Start of Given records

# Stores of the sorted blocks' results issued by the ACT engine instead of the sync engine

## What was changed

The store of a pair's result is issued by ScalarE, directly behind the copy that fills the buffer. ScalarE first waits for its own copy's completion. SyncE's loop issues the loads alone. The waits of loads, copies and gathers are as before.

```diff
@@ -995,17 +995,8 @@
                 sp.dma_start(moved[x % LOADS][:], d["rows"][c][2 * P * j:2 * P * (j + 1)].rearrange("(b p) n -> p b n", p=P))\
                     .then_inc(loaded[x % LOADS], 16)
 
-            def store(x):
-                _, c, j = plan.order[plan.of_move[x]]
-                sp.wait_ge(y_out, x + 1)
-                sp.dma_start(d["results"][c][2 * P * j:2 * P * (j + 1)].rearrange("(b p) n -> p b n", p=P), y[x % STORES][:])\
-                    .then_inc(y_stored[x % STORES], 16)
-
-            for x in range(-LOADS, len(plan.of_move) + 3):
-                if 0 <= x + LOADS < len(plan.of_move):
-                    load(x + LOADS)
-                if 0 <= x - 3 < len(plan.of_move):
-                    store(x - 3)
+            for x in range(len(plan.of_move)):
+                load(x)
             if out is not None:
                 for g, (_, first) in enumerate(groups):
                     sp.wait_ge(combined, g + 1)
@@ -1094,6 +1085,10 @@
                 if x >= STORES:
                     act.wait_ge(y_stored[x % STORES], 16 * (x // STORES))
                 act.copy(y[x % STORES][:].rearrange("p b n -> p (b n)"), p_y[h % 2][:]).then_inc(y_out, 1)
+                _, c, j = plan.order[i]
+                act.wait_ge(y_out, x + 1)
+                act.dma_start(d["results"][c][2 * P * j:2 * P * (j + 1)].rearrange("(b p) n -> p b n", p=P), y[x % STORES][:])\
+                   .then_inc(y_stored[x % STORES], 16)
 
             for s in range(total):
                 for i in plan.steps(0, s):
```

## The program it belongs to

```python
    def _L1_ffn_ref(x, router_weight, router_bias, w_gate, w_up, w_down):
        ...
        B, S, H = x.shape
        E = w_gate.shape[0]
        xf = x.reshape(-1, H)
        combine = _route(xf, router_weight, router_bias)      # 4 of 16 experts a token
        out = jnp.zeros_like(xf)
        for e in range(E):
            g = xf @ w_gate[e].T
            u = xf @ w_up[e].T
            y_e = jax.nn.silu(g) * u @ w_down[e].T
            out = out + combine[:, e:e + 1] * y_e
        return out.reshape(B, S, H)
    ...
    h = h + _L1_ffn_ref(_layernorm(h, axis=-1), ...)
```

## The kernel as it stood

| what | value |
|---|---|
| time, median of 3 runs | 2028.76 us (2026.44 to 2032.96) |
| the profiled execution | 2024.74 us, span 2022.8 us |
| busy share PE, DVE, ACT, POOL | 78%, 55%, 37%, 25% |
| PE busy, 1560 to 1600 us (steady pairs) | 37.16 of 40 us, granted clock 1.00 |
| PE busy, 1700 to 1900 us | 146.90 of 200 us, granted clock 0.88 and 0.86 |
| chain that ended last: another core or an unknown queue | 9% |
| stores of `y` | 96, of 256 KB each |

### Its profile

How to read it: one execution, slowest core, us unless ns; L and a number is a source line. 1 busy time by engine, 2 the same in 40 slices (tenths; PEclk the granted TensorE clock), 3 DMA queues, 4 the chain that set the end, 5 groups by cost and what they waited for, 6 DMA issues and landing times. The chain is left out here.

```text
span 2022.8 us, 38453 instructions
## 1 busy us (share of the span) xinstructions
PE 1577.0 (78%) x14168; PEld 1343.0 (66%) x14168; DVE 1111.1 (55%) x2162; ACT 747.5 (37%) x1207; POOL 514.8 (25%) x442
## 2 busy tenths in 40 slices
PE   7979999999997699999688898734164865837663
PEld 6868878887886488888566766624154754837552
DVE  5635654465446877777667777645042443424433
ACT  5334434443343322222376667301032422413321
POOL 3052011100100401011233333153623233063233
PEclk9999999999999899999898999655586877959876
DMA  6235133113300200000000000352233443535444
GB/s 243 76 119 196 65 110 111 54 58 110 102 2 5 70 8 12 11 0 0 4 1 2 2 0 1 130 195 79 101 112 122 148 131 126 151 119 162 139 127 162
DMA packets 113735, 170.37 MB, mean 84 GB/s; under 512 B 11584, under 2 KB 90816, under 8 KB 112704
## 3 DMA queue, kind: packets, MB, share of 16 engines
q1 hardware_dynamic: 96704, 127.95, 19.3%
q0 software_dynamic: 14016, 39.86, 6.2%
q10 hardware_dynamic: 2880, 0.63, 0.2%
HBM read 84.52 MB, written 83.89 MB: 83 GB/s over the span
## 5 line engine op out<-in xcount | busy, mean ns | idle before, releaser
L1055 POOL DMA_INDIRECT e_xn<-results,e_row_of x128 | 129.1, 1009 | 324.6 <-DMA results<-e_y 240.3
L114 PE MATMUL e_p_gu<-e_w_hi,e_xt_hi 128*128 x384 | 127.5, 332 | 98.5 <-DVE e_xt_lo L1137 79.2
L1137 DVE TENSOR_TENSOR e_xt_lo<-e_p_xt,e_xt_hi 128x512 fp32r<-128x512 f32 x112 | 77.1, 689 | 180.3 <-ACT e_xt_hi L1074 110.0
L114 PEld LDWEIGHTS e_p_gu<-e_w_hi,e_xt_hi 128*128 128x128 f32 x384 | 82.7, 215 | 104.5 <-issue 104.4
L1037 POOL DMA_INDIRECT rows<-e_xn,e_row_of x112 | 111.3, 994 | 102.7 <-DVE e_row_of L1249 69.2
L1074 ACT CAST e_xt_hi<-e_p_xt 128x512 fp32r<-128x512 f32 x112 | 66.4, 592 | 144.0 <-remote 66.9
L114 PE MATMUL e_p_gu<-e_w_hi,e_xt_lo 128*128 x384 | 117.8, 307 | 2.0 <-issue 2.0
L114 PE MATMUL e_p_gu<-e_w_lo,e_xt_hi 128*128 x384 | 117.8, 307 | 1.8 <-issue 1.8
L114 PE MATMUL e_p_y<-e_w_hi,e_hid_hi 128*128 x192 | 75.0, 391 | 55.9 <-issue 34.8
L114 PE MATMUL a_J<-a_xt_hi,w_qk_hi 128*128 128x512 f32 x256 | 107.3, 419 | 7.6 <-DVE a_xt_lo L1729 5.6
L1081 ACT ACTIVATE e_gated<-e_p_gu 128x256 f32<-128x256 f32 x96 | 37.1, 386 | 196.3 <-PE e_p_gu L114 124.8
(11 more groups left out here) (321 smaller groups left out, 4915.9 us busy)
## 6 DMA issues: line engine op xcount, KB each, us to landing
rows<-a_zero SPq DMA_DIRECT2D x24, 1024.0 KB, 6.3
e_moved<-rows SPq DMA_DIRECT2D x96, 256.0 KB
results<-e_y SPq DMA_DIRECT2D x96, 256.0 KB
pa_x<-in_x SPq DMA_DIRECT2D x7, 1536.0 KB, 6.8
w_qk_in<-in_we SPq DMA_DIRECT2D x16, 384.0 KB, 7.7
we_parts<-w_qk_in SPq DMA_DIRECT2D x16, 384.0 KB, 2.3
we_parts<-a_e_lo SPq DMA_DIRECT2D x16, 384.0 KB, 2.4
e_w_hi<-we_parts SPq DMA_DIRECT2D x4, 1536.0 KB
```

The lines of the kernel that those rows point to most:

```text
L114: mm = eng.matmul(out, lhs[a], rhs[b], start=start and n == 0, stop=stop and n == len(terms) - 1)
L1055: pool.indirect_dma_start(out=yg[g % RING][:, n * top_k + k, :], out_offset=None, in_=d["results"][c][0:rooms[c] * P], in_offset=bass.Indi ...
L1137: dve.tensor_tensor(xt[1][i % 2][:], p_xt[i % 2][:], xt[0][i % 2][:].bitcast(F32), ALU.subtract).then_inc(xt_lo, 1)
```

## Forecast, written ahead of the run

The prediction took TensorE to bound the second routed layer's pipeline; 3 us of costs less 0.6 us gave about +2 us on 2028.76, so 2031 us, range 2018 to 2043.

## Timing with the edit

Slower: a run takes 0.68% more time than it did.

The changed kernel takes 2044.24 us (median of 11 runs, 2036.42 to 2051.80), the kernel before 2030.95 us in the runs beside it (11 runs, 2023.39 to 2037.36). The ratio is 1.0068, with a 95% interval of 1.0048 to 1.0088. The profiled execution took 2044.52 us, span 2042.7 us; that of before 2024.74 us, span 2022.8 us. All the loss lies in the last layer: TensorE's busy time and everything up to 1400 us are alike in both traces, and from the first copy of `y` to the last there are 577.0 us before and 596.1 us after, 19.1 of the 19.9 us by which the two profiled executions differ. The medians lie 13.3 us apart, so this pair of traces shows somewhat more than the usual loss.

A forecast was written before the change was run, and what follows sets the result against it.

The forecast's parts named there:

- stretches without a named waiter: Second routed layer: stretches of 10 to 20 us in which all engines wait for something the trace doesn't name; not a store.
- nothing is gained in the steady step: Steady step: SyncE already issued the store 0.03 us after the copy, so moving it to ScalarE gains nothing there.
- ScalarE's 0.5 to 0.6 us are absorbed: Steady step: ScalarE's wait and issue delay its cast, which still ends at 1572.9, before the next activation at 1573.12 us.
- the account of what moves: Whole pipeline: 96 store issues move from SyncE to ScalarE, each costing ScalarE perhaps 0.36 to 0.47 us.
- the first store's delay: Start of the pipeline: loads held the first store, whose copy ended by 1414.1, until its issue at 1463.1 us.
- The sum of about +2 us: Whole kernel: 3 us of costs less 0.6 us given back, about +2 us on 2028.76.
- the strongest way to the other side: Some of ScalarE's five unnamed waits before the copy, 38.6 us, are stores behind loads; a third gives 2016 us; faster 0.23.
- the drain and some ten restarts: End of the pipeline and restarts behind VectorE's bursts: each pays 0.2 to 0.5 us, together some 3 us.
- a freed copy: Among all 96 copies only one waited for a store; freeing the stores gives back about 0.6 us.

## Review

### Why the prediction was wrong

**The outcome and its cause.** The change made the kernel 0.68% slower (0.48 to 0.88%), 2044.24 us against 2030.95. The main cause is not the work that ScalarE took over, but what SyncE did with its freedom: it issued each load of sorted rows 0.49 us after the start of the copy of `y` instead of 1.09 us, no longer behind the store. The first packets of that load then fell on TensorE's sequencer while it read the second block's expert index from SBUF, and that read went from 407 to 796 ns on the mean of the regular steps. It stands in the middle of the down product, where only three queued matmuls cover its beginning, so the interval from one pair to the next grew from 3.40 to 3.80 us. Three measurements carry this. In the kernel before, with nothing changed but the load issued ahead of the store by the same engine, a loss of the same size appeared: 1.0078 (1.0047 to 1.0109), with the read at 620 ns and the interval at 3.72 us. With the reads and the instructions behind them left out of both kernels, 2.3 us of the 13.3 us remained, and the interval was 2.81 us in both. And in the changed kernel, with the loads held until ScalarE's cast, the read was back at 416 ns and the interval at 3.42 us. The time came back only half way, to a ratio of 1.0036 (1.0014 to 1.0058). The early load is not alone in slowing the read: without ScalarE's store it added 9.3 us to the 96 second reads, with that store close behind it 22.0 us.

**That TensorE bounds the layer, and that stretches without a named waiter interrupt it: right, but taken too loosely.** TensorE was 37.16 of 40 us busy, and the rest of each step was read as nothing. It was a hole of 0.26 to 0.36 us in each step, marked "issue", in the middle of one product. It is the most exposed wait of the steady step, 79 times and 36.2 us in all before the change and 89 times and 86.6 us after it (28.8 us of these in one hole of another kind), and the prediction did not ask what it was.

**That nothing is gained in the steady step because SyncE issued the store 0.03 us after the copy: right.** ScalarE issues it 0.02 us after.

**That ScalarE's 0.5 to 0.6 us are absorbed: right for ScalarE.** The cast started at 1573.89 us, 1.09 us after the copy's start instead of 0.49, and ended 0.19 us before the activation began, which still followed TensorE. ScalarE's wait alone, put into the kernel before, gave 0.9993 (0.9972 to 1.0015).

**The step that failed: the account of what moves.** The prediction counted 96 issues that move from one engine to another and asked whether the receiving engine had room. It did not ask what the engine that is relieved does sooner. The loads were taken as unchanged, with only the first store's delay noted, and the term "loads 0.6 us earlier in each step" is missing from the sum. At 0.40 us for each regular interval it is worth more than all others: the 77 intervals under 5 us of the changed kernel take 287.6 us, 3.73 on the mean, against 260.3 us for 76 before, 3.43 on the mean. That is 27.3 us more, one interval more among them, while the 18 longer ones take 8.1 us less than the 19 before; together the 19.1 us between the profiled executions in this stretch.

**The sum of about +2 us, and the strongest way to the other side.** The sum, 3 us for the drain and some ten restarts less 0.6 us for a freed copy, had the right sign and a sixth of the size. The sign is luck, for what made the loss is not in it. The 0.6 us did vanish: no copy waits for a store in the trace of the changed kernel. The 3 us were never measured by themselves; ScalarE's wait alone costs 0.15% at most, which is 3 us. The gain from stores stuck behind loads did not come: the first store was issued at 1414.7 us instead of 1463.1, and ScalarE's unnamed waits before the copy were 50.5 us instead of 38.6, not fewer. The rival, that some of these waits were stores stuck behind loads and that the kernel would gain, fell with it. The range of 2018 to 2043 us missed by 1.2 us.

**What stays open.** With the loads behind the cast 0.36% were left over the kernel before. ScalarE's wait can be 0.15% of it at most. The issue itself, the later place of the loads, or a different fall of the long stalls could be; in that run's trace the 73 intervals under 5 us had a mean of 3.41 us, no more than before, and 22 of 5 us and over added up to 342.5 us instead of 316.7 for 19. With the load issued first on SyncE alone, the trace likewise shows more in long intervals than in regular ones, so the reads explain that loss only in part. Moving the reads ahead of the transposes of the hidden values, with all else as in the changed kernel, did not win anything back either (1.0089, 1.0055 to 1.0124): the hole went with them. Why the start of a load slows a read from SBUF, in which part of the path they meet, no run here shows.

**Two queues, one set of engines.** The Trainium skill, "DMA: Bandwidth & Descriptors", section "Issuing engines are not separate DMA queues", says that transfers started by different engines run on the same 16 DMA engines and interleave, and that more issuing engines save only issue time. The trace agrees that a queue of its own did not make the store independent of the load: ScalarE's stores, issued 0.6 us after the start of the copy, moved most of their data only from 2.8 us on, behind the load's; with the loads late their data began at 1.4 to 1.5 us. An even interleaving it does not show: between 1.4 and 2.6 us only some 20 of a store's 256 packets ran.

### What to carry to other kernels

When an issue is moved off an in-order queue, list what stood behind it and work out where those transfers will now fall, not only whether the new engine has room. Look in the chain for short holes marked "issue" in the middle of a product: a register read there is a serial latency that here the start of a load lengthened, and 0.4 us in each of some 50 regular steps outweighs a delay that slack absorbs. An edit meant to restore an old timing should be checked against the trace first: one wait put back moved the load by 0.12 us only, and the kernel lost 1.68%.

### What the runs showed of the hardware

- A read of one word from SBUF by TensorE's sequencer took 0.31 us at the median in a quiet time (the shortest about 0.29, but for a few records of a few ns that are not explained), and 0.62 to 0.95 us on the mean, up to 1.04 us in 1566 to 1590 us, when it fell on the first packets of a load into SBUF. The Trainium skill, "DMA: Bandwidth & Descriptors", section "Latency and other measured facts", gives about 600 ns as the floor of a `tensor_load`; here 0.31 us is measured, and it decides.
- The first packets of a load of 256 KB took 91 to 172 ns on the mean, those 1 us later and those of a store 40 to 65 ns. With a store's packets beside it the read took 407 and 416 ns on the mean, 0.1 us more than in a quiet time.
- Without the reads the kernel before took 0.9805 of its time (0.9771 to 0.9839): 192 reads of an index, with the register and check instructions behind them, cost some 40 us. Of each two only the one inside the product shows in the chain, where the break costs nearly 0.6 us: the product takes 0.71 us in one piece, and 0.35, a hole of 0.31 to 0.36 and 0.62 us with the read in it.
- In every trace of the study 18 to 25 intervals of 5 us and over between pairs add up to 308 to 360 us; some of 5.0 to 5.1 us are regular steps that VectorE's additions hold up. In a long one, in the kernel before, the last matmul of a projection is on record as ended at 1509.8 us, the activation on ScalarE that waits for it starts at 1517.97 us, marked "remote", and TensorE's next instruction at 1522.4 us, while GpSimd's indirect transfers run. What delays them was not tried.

End of Given records

**Exercise:** From the records above, show each line that contains the word "core".

**Exercise solution:**
| chain that ended last: another core or an unknown queue | 9% |
How to read it: one execution, slowest core, us unless ns; L and a number is a source line. 1 busy time by engine, 2 the same in 40 slices (tenths; PEclk the granted TensorE clock), 3 DMA queues, 4 the chain that set the end, 5 groups by cost and what they waited for, 6 DMA issues and landing times. The chain is left out here.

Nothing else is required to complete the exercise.